三种有监督的机器学习（ML）分类算法：支持向量分类器（SVC）、K-近邻（K-NN）和线性判别分析（LDA）分类算法与从苏北盆地油田五（5）口选定油井中提取的九（9）个岩心样本数据集的 76 个数据点相结合，对生物扰动进行了划分。通过 p 分数和 f 分数进行特征选择，将相关特征的数量减少到 12 个中的 7 个。每个分类器都进行了模型训练和测试，其中 80% 的数据用于训练，其余 20% 用于测试。在模型训练过程中，通过网格搜索对 SVC 的超参数（C、Gamma 和核）和 K-NN 的超参数（K 值）进行了优化，以了解决策边界的最佳形式，从而提供最佳的生物扰动预测精度。结果帮助选择了优化的 SVC 超参数，如线性核、C-1000 和 Gamma 参数-0.10，使训练准确率达到 96.17%。优化的 KNN 分类器基于 K = 5 近邻，训练准确率为 73.28%。LDA 分类器的训练准确率为 67.36%，是本研究中表现最差的分类器。对每个分类器都进行了基于五重分层的进一步交叉验证，以确定模型在预测未见测试数据时的泛化和稳定性。各分类器的测试结果表明，SVC 是生物扰动指数的最佳预测器，准确率为 92.86%，其次是 K-NN 模型，准确率为 90.48%，然后是 LDA 分类器，测试准确率最低，为 76.2%。这项工作的结果表明，通过 ML 方法可以预测生物扰动，与油气行业使用的传统方法相比，这是一种更高效、更有效的岩石表征方法。

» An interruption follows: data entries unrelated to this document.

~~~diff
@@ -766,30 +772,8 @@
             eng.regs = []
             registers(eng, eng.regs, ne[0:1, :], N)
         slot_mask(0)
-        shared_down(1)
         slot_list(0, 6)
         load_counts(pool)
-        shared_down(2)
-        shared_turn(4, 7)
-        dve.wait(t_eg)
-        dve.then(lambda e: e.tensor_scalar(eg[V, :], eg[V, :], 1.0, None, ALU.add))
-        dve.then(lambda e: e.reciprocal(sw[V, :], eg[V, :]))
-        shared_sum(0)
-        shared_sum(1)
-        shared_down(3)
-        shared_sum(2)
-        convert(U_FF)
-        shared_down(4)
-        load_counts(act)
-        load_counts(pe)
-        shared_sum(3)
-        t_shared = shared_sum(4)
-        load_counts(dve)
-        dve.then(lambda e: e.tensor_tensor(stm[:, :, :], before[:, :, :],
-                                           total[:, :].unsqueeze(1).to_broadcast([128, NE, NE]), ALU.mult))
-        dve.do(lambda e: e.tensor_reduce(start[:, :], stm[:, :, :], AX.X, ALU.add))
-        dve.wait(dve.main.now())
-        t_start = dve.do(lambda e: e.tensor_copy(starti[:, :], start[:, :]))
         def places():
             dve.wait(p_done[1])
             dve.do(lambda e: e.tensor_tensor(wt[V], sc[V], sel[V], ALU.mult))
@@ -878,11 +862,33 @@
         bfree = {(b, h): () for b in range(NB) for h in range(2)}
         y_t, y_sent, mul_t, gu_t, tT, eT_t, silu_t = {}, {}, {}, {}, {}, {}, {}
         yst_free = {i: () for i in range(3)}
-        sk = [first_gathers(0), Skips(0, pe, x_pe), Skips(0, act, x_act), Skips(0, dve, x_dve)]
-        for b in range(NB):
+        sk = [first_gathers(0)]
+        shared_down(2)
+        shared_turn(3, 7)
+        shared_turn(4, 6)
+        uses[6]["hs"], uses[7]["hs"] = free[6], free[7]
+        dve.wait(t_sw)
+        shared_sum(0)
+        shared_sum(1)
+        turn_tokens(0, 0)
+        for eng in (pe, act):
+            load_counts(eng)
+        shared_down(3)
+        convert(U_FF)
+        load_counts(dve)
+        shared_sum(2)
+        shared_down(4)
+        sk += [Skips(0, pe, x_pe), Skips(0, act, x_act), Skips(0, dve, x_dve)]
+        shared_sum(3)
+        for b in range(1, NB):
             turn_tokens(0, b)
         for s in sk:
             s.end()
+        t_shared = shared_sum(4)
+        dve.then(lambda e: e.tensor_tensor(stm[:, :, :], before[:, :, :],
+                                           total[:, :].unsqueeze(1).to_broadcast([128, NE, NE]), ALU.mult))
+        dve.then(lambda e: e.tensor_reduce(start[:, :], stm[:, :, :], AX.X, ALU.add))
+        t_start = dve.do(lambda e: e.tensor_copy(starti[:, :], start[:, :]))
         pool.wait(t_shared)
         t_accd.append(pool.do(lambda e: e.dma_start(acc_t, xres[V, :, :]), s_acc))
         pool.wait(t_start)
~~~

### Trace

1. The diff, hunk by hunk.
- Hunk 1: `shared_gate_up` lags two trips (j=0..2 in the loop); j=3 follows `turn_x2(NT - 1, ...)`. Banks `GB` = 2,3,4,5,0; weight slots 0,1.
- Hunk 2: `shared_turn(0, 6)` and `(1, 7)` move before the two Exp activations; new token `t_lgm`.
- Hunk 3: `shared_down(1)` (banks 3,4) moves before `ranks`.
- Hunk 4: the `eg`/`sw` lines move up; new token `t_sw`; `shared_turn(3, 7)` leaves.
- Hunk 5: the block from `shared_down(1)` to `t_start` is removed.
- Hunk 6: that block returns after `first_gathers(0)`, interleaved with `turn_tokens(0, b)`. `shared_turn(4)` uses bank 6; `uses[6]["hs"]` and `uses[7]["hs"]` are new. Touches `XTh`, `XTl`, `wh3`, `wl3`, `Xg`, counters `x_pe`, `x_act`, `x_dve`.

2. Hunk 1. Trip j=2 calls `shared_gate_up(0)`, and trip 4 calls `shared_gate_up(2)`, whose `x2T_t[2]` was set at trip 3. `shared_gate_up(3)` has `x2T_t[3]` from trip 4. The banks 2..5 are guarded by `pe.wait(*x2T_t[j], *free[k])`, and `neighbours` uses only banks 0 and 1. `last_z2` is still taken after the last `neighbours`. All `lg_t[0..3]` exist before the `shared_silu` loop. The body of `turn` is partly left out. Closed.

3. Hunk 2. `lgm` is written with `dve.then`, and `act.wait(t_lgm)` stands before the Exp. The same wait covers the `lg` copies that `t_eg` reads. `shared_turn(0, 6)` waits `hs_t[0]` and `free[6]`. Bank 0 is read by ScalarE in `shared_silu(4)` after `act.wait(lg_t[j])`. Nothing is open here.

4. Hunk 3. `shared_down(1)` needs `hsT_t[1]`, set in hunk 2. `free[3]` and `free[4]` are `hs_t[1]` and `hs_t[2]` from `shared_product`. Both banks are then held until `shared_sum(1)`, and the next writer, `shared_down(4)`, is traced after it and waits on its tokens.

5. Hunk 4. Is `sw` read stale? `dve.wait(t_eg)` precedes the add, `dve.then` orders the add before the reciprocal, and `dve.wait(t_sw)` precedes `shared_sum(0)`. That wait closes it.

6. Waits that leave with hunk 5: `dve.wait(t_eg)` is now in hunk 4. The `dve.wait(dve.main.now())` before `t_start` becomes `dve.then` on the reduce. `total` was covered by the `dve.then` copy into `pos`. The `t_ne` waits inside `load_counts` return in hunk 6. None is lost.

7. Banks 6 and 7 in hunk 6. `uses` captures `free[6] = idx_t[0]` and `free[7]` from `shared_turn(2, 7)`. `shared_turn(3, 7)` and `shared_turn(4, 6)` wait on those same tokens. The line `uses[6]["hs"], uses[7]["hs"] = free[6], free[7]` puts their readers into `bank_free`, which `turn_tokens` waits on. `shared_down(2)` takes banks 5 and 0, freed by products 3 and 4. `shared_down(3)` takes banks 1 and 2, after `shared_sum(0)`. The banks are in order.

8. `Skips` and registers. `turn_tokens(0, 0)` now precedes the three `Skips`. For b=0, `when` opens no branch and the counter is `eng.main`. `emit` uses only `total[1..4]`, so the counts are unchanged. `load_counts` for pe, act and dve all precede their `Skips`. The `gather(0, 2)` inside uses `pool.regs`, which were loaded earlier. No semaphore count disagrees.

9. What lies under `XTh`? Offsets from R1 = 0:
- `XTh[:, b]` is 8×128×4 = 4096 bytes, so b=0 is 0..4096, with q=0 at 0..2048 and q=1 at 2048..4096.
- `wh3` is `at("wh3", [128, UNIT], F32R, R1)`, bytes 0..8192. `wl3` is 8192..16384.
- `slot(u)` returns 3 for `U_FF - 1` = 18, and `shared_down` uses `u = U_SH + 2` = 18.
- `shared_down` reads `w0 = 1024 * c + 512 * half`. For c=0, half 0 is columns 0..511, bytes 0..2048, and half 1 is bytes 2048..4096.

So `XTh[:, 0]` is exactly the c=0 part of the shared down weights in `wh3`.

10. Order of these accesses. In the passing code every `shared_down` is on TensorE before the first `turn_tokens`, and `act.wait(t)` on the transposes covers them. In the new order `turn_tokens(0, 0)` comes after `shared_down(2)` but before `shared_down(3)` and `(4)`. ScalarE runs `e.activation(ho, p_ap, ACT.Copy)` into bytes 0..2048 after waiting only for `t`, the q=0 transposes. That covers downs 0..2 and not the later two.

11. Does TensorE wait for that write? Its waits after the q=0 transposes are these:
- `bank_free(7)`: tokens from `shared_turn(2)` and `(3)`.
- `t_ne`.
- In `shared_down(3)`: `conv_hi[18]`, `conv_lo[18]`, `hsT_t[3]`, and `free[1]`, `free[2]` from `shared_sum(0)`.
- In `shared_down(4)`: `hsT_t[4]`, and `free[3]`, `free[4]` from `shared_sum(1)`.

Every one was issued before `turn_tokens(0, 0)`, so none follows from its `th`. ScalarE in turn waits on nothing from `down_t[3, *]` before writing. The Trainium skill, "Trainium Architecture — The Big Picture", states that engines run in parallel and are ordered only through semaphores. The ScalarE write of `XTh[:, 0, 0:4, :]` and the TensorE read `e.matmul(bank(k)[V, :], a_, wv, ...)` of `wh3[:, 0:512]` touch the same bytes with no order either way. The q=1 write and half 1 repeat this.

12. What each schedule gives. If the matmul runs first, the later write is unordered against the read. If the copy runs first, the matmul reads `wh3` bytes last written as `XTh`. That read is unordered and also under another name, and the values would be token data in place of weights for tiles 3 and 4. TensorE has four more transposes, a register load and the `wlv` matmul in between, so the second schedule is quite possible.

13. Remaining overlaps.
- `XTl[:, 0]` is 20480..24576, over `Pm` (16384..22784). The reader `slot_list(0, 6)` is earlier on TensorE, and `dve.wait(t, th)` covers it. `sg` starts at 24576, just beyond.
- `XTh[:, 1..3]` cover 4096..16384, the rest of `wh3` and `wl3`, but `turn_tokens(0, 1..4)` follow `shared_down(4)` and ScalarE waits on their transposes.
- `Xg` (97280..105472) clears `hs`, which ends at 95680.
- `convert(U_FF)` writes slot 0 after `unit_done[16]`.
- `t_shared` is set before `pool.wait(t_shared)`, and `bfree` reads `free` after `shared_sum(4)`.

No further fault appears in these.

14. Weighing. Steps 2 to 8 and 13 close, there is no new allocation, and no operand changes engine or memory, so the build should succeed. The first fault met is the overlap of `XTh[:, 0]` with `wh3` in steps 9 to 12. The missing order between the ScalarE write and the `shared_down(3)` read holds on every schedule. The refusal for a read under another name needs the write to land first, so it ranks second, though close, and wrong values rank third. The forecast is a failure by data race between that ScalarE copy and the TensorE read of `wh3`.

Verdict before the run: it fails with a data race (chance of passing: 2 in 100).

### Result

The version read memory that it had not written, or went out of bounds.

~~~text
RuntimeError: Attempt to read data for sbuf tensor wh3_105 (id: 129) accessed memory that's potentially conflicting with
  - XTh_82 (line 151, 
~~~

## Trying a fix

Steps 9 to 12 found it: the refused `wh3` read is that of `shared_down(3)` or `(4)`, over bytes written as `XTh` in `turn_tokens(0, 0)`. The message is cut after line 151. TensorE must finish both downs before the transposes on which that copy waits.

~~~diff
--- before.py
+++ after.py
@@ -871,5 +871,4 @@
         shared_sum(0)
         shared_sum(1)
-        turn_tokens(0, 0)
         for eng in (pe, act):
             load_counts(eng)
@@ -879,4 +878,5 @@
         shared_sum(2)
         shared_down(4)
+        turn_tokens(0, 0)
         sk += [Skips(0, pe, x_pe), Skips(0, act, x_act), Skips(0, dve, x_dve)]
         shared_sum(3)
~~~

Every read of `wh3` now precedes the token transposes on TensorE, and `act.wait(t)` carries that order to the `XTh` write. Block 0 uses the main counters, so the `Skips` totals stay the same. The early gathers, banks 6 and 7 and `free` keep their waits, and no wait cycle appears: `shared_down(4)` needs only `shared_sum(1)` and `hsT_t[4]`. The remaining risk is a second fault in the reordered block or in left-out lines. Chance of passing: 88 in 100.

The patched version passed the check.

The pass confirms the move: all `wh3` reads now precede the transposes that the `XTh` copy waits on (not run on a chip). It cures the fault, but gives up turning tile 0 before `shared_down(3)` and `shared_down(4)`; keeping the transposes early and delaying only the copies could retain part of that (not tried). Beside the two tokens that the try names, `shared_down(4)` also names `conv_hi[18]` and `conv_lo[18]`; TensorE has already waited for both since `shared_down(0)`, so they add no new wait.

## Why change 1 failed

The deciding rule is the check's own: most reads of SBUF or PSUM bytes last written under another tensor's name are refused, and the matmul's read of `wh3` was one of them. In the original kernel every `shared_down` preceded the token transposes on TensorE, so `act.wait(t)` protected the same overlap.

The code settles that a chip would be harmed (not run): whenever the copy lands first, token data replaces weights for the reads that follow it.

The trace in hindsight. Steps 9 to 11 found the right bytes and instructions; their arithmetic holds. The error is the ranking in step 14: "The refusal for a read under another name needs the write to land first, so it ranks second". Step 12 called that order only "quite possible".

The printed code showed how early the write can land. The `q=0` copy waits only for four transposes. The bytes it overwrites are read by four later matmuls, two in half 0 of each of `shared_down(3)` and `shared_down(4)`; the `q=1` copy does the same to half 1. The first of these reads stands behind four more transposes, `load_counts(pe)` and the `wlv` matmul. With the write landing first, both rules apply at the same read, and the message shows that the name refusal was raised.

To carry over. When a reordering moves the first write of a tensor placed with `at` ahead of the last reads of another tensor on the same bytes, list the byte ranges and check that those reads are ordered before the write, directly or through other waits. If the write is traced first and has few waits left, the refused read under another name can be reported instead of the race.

本文章由计算机程序翻译，如有差异，请以英文原文为准。

求助全文

约1分钟内获得全文求助全文

来源期刊

Earth Science Informatics COMPUTER SCIENCE, INTERDISCIPLINARY APPLICATIONS-GEOSCIENCES, MULTIDISCIPLINARY

CiteScore

4.60

自引率

3.60%

发文量

157

审稿时长

4.3 months

期刊介绍： The Earth Science Informatics [ESIN] journal aims at rapid publication of high-quality, current, cutting-edge, and provocative scientific work in the area of Earth Science Informatics as it relates to Earth systems science and space science. This includes articles on the application of formal and computational methods, computational Earth science, spatial and temporal analyses, and all aspects of computer applications to the acquisition, storage, processing, interchange, and visualization of data and information about the materials, properties, processes, features, and phenomena that occur at all scales and locations in the Earth system’s five components (atmosphere, hydrosphere, geosphere, biosphere, cryosphere) and in space (see "About this journal" for more detail). The quarterly journal publishes research, methodology, and software articles, as well as editorials, comments, and book and software reviews. Review articles of relevant findings, topics, and methodologies are also considered.